С некоторым усилием оторвав взгляд от красивого лика жгучей брюнетки, Петр Шуйский обнаружил в дверях еще одного соперника за внимание и милости царской Семьи. Причем четырнадцатилетний Федька Захарьев-Юрьев был в этом негласном соревновании более удачлив, беззастенчиво пользуясь близким родством с покойной царицей Анастасией:
— Великий государь послал справиться о твоем здравии, Димитрий Иванович: все ли у тебя хорошо?
Посторонившись, юный модник в шитом серебром атласном кафтане пропустил очередного дьячка приказа Большой казны, что под конвоем стражников принес Золотую шапку государя Московского.
— Благодарствую, вполне. Как видишь, и облачение почти завершено... Ступай и донеси батюшке, что с первым колокольным звоном мы прибудем.
Коротко кивнув, быстроногий отрок сорвался с места, спеша донести добрые вести до царя.
— Ты же сегодня в неполном чине?
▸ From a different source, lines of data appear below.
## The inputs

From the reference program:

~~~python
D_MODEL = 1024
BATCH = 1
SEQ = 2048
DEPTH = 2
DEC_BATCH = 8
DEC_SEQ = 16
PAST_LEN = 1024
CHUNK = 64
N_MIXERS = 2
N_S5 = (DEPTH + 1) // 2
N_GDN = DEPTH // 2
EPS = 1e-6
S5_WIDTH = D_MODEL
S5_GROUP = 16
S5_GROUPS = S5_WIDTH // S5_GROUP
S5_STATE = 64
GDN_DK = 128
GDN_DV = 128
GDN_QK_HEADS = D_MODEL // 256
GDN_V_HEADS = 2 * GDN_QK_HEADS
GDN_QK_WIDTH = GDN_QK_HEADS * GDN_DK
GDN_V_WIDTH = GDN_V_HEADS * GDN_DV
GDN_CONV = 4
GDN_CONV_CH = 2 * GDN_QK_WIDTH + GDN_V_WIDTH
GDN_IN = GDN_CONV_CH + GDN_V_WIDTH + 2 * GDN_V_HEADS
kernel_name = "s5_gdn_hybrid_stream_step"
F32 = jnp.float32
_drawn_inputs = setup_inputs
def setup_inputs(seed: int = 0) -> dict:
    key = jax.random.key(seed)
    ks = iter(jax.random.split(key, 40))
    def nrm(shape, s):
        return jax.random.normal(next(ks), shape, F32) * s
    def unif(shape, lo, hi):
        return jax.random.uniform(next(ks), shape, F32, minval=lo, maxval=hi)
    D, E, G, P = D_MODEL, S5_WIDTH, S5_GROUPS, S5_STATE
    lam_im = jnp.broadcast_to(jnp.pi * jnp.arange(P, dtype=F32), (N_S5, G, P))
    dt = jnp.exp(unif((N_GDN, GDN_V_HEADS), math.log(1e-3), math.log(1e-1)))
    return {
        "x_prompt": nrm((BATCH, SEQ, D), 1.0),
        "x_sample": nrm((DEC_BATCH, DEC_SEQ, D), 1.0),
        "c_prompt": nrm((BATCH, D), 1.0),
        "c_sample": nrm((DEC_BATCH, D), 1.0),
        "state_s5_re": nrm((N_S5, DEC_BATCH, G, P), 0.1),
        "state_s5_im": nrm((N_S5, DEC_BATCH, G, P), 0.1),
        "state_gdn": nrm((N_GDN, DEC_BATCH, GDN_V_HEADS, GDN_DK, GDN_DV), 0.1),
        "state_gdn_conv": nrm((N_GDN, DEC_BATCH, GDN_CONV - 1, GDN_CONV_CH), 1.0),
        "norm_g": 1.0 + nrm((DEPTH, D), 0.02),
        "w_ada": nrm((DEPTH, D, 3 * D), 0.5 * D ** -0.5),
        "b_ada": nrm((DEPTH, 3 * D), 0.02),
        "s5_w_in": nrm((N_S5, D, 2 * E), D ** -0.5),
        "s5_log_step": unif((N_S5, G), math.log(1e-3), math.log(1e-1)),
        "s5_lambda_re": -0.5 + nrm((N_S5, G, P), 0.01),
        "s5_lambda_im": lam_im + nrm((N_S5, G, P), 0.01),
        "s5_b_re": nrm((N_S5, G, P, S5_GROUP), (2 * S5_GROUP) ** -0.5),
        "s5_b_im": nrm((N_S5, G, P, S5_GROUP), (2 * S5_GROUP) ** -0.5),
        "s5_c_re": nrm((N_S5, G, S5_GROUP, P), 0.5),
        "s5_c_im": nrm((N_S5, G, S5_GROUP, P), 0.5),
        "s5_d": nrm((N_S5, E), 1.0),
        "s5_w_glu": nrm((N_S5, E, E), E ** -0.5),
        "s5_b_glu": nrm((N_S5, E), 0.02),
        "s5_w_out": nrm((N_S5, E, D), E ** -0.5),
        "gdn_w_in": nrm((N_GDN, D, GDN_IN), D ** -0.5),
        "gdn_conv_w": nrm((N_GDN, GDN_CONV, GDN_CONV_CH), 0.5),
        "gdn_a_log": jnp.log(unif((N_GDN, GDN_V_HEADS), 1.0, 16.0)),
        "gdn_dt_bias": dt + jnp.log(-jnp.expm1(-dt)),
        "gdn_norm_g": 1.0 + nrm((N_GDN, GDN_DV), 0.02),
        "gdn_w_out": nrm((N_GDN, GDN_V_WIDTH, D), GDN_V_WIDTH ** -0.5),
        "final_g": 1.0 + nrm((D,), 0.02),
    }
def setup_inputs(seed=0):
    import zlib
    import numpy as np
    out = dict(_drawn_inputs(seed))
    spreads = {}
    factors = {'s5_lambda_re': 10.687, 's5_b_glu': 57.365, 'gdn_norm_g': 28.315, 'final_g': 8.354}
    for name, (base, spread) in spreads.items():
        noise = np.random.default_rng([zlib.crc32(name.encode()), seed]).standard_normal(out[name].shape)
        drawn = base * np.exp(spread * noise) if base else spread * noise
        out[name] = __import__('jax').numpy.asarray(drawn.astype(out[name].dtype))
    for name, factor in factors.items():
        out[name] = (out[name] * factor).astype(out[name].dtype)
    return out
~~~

Или еще и державу со скипетром принесут?
Легонько пихнув замешкавшихся челядинов, подошедший царевич Иван забрал у служки шапочку-тафью и плавно опустил ее на голову старшего брата, полностью скрыв коротко стриженную седину. Следом пришел черед и Золотой шапки, весящей как добрый шлем-ерихонка.
— Слава Богу, в неполном. Державой этой только орехи и колоть... Федя, ты ларец мне на стол в Кабинете определи, и погляди там заодно мои четки.
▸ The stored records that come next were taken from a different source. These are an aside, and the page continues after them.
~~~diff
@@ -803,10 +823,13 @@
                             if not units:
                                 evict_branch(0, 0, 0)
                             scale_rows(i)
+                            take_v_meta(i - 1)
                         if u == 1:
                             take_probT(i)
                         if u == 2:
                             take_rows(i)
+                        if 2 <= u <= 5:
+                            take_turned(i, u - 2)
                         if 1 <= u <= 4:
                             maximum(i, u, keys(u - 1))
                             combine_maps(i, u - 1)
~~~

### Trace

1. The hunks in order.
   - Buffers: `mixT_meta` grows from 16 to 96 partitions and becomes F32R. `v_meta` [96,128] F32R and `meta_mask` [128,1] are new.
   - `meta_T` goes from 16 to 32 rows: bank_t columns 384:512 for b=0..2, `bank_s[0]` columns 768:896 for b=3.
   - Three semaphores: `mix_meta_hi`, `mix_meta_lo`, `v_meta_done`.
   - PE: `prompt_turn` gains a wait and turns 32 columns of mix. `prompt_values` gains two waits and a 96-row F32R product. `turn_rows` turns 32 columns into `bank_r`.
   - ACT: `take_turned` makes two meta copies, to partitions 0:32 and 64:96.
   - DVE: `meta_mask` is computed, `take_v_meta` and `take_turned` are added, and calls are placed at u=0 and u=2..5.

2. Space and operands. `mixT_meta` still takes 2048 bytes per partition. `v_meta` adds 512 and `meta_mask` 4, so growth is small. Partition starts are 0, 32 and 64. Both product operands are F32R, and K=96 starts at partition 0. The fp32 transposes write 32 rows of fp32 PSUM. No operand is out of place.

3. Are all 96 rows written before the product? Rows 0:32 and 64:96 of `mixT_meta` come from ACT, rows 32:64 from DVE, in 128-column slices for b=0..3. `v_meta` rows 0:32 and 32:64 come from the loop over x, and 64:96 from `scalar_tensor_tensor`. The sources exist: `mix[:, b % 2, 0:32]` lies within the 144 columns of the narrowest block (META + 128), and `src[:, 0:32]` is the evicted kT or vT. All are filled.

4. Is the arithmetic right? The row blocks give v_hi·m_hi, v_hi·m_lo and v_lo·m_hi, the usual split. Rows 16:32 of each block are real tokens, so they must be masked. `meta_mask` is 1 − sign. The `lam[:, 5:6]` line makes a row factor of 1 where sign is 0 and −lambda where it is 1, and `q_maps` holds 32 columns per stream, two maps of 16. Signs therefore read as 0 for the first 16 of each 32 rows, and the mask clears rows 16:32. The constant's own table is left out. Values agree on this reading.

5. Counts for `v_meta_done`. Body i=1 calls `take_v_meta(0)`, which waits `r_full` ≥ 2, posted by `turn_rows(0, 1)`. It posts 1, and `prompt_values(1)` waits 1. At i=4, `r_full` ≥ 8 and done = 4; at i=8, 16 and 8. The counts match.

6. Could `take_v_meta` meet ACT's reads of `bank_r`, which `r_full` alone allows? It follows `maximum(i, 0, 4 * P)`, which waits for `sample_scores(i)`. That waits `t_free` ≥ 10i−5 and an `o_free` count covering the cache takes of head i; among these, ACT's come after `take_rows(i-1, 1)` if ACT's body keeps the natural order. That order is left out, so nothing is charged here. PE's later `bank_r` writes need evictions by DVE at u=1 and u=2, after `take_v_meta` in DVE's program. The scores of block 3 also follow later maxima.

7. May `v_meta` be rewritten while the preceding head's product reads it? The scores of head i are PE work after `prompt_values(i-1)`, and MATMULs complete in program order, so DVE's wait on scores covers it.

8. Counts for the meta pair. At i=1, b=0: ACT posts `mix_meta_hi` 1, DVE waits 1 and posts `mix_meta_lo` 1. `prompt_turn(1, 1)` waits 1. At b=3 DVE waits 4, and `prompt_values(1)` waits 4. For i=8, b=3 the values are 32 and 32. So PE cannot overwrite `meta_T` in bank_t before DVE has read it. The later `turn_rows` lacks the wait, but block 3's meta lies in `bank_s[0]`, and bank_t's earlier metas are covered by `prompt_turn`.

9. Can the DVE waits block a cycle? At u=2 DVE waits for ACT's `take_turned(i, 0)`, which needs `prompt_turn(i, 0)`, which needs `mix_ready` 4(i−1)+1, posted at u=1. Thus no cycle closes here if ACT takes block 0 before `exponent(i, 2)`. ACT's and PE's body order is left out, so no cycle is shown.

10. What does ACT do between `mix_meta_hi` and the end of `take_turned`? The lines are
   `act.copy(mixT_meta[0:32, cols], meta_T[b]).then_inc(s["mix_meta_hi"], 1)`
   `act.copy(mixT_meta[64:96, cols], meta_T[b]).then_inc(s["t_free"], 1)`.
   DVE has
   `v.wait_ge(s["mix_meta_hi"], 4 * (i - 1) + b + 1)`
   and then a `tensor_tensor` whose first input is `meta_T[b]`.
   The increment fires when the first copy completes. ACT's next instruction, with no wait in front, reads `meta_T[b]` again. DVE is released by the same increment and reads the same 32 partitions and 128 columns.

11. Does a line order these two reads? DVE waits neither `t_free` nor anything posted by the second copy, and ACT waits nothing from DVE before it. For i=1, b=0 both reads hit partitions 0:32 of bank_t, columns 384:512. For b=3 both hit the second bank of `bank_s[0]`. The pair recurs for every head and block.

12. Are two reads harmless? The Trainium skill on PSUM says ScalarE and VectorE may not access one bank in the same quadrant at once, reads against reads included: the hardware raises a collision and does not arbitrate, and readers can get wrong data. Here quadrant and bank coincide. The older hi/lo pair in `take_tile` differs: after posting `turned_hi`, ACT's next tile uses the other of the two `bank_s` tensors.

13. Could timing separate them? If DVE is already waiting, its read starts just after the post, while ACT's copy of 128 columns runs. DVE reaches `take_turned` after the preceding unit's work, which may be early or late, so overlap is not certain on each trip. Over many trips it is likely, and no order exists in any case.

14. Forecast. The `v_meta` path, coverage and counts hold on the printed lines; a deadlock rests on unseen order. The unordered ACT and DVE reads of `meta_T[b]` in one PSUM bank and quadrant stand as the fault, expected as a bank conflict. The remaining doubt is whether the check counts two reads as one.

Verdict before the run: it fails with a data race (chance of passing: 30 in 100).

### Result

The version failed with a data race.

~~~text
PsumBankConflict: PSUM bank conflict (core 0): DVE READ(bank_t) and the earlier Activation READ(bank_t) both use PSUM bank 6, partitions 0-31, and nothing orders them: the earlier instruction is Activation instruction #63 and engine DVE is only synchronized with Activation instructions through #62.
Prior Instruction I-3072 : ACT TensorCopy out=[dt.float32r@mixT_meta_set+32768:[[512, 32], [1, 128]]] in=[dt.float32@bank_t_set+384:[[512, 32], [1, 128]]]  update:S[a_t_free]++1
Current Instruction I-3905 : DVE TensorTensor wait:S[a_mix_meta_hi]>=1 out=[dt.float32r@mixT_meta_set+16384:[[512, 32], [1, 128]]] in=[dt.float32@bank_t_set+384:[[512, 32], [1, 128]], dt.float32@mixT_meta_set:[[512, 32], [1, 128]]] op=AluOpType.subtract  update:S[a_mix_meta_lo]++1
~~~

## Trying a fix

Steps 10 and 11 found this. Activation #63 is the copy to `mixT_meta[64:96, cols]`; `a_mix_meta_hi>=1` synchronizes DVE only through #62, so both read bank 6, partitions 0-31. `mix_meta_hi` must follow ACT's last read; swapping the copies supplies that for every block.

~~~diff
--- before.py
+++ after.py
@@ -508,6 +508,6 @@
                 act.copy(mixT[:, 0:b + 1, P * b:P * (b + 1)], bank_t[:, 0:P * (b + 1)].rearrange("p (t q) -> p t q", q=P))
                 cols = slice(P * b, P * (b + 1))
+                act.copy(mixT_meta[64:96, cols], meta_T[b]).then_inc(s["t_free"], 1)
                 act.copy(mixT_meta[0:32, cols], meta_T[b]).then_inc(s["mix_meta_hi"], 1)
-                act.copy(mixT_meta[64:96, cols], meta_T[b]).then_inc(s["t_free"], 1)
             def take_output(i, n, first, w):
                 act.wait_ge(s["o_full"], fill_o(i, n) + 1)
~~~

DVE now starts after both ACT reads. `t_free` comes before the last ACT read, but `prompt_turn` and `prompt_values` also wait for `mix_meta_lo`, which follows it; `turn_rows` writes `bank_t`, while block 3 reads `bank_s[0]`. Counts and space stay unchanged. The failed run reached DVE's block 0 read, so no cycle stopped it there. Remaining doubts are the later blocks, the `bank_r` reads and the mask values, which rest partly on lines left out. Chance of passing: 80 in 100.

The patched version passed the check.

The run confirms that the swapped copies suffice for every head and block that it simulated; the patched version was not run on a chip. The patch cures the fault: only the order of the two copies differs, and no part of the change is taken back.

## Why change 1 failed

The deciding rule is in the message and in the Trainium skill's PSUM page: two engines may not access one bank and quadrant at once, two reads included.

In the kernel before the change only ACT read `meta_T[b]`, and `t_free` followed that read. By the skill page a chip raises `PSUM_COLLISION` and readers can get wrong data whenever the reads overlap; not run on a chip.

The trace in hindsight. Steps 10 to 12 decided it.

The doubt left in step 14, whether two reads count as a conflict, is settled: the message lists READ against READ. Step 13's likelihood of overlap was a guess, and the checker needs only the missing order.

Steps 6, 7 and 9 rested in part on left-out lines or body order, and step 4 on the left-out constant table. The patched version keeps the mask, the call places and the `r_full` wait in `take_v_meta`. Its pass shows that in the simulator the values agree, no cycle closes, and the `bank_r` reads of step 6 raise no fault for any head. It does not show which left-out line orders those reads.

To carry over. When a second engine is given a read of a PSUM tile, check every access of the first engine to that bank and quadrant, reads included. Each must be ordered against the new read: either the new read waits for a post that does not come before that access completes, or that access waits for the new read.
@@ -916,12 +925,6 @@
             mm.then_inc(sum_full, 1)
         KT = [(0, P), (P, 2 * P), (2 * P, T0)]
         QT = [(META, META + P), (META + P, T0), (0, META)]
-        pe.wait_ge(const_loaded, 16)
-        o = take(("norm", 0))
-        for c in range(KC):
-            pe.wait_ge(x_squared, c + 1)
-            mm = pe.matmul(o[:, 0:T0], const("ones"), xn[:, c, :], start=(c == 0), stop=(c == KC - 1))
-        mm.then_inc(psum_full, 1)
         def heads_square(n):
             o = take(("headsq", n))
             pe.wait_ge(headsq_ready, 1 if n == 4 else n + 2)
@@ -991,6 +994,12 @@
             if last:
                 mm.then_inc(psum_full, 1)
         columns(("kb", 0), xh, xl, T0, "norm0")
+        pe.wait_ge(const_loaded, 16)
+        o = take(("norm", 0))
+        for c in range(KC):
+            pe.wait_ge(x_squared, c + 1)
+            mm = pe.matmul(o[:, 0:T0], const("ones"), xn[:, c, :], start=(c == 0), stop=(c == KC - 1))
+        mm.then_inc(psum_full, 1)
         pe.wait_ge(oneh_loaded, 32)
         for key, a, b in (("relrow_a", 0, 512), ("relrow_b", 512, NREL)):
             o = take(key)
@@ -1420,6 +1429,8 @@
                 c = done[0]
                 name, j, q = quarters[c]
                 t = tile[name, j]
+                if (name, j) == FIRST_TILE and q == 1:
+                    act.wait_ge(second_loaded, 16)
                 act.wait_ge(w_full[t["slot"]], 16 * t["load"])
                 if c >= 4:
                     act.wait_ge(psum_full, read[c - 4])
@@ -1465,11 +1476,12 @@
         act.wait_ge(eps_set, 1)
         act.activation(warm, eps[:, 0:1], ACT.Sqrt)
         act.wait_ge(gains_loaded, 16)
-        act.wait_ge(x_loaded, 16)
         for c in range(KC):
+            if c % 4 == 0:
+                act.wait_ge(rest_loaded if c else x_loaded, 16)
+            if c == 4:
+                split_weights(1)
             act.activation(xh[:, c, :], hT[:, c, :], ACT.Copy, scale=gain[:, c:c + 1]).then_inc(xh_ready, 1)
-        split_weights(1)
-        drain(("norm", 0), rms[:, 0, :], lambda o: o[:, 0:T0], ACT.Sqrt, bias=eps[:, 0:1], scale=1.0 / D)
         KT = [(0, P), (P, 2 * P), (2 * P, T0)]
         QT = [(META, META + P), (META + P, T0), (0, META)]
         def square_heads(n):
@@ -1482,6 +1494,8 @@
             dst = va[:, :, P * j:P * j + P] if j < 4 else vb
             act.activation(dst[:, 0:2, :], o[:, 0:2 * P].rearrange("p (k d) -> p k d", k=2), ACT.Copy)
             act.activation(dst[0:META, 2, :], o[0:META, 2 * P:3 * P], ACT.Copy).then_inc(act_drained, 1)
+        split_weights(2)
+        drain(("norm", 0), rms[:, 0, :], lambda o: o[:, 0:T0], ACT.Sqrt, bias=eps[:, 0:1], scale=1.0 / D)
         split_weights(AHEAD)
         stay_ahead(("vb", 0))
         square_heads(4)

Угукнув, младший сын царя встал и мимоходом ухватив посох, подставил его под цепкие пальцы владельца. Поправив на поясе перекосившиеся ножны черкесского кинжала, Иоанн Иоанович придирчиво оглядел брата на предмет каких-либо негораздов, и остался доволен увиденным. В отличие от самого Дмитрия, тихо проворчавшего:
— Чувствую себя капустой.
— Хм? Это как?
— Десяток одежек, и все без застежек!
Коротко ржанув, средний царевич тут же вернул себе серьезный вид — благо и Федька из кабинета пожаловал, держа слегка на отлете за кипарисовый крестик братнины четки. Темно-багровые, наполненные хозяйской силой так, что в глубине рубинов иногда начинали тлеть багровые искры... Подхватив, Дмитрий привычно устроил их на руке, в два витка охватив запястье так, чтобы крестик был точно под указательным пальцем.
Дон-н, дон-н, дон-н-н!!!
Стены Теремного дворца изрядно смягчили гулкий голос колокольни Ивана Великого — и словно отвечая ему, все в покоях разом задвигались. Пока государь-наследник покидал дворец и шел на Красную площадь — вокруг него словно сам по себе образовался плотный круг из Ближней свиты, отбивающей все попытки разных нахалов пристроиться поближе к будущему царю. И надо сказать, желающих хватало! Занятые делом, ближники как-то упустили тот момент, когда царевичи вместе с барышней Гуреевой отстали и свернули куда-то в сторонку. Потом уже самим "охранителм" пришлось отойти к отцам и старшим братьям — пока Великий государь Иоанн Васильевич прямо в воротной арке Никольской башни давал своему первенцу родительское благословление.
— Ого, сколько!
Для царской семьи и особо приближенных загодя приготовили место на стене Кремля — аккурат напротив недавно сколоченного помоста, против обыкновения не застеленного даже самыми плохонькими ковровыми дорожками. И теперь именно этот помост и выделялся в разлившемся по Красной площади людском море, затопившем не только саму площадь, но и все доступные проулки с подходящими крышами. Негромкий гул отдельных "капелек" сливался в мощный рокот, пока еще мирный и преисполненный легкого любопытства, а так же ожидания... Чего-то.
— Дуня. Дуняша!
Замершая напротив бойницы царевна откликнулась на зов братьев только с третьего раза.
— Чувствуете? Как громадный и переменчивый зверь...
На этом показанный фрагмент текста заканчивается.